Jeepers Creepers (2001) Review

At the start of the new millennium out of nowhere a film appeared that became an instant horror classic and that film was Jeepers Creepers. Written and directed by Victor Salva this twisted tale of something sinister stalking the countryside roads contained originality and plenty of scares was a huge success and spawned two sequels 2003 and 2017.
The story starts off simple as we join brother and sister Trish and Darry (Ally McBeal’s Gina Philips and Justin Long from Tusk and Live Free or Die Hard) on their 10 hour drive back from their colleges through the empty countryside to their family home.

Entertaining themselves by arguing and playing car games the journey seems uneventful until they encounter a strange suped up yet rusted truck which aggressively honks and hounds them nearly causing the siblings to crash before speeding off.

Shaken by the encounter things take a turn towards the terrifying when a bit further down the highway they see the violent vehicle parked by an abandoned church and the driver dumping what looks like bound bodies wrapped in blood stained sheets down a dark chute.

Although unwilling to face the ominous truck owner again the duo know what they saw and Darry takes the moral high ground appealing to Trish’s sensibilities insisting his sister heads back with him to see if anyone needs their help. What Darry discovers down the pipe petrifies him and sets the pair on a dark journey directly into the path of the monstrous murderer who will stop at nothing to keep his secrets safe and his hunger satisfied.
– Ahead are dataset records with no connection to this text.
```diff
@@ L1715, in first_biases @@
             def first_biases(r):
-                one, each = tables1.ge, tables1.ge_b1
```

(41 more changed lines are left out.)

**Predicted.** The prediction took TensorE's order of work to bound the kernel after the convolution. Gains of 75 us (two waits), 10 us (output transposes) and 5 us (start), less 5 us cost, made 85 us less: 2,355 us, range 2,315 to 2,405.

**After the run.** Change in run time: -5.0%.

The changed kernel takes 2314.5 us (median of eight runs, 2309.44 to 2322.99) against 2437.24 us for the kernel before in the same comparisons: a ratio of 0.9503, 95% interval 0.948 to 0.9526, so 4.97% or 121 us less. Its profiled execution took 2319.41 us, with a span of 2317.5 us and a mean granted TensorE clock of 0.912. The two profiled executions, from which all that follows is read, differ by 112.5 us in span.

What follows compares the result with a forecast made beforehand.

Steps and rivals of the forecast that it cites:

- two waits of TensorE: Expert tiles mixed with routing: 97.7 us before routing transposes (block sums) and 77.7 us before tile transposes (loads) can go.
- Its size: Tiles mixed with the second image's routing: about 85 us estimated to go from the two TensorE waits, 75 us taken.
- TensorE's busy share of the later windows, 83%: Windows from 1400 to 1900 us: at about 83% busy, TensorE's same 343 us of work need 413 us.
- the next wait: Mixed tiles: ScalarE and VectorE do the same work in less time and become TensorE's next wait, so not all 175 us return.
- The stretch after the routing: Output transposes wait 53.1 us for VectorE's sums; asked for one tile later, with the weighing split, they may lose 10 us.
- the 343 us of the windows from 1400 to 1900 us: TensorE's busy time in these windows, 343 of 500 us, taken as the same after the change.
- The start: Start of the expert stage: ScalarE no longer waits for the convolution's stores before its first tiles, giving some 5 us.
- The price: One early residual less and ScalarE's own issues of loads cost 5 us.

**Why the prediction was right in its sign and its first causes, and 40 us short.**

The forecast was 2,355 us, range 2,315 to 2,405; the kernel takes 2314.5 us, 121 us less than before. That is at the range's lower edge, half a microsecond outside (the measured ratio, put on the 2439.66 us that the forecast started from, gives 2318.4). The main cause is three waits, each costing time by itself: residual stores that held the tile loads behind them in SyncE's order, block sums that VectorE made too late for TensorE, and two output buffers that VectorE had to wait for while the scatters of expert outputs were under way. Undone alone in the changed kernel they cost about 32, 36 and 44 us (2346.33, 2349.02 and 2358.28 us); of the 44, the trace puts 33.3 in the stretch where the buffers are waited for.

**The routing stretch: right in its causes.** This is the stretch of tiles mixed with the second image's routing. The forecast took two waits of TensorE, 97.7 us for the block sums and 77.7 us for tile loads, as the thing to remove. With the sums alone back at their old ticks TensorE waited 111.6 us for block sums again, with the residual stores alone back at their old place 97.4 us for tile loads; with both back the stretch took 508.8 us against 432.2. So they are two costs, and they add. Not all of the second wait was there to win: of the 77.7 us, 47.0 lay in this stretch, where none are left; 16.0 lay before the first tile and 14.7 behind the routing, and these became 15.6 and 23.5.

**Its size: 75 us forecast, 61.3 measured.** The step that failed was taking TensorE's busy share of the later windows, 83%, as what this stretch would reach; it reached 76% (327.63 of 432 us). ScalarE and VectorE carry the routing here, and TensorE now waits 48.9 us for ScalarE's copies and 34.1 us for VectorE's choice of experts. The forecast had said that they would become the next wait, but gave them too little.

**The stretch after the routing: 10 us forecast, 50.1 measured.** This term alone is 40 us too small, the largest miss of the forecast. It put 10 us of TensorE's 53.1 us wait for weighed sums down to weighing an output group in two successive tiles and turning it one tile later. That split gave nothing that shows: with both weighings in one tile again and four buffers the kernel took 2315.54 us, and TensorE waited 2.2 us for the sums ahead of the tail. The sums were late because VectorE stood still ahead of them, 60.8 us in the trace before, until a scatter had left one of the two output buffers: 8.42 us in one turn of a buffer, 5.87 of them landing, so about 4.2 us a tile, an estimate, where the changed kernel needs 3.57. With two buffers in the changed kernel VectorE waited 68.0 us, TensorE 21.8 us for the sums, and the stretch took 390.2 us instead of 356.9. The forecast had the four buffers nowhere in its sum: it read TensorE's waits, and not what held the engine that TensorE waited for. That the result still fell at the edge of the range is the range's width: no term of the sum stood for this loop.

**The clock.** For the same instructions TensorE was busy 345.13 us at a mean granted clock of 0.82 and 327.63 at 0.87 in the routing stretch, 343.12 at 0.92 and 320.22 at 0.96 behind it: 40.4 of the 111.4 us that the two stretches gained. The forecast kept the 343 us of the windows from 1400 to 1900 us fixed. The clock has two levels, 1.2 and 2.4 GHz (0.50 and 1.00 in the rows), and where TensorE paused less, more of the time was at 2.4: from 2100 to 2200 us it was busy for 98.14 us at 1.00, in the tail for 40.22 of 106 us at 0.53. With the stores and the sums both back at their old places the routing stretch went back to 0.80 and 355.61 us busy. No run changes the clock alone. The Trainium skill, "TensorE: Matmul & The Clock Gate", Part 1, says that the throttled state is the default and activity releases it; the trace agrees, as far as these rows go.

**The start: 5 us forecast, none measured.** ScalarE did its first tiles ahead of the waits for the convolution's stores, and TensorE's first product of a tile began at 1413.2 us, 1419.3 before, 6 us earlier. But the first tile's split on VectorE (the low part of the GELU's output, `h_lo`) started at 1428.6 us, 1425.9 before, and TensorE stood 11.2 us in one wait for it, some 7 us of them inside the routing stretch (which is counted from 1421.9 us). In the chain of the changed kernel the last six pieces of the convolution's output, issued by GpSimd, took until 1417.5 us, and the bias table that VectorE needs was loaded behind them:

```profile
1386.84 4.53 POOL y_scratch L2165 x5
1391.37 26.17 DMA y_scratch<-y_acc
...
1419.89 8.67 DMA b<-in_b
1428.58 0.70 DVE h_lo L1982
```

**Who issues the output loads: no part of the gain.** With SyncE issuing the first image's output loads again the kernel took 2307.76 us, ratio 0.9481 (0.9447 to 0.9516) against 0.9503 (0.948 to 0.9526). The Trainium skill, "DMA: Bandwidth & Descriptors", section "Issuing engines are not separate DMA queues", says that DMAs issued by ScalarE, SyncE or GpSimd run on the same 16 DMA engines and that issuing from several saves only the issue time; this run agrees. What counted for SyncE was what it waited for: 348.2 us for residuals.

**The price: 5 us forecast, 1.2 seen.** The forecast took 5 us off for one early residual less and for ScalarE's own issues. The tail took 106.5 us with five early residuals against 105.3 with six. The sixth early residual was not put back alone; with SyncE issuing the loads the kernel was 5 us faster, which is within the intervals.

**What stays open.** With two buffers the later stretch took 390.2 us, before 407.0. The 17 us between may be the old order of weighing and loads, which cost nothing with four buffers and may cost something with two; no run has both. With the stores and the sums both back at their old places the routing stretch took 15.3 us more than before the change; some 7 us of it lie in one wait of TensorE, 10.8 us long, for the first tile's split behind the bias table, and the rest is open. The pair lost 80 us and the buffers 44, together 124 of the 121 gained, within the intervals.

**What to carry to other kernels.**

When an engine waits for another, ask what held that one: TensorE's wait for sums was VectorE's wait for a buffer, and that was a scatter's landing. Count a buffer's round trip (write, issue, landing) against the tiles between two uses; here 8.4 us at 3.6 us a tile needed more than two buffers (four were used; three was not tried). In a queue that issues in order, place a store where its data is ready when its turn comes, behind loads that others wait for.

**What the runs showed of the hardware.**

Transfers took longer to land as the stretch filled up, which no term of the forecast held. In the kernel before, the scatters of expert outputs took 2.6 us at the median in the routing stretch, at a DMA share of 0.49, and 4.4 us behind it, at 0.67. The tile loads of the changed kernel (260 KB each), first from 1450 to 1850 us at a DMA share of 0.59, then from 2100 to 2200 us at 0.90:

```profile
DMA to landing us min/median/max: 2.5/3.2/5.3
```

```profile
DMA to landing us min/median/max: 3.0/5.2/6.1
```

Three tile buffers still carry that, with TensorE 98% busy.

The power of Jeepers Creepers is in its inventiveness and how it takes horror movie traditions and injects them with something new. The straightforward slow build up as Trish and Darry discuss an urban legend about mutilated teens who traveled along the same stretch of road they are now on teases the audience as does the initial encounter with The Creeper (Jonathan Breck who plays the villain in all 3 films) first hidden in his truck and then only witnessed from afar.

Keeping the exact details of who or what has being living in the evil abandoned church and storing dead people in its basement in order to create hideous works of art makes the first half of Jeepers Creepers even creepier. Blending apocalyptic religious imagery, psychic predictions, ancient myths and straight up stalk and slash scenes it is a movie that effortlessly jumps genres refusing to be tied down increasing its unique quality.

The film throws all sorts of explanations and ideas at the viewer from the supernatural to straight up serial killers with and the shifting motive of the main villain makes him even more menacing. The power and terror in the first act sadly decreases the more we see of The Creeper however in its place is a increasing insanity as the ante and body count is upped and the final scene will send chills down even the most hardened horror fans spine for sure.

The elephant in the room when it comes to any evaluation of Jeepers Creepers is Victor Salva himself whose career has been marred with controversy since his conviction of child abuse and child pornography charges in 1988 whilst making his first horror film Clownhouse.

Serving his time in prison and completing his parole in 1992 Salva’s dark distasteful past has led to protest and boycotts of his films however whether his personal life and early crimes should have any weight or impediment against the art he creates is a contentious issue that would take up much more time and typing than this humble reviewer can muster.

From the excellent cast to the gripping story, the solid effects and imaginative scares Jeepers Creepers is a treat for the eyes and judged without the aforementioned information it most definitely deserves its place amongst the classic horror films of the genre. Ultimately it is perhaps the shadow hanging over Salva that has prevented it being a wider known series beyond horror fans.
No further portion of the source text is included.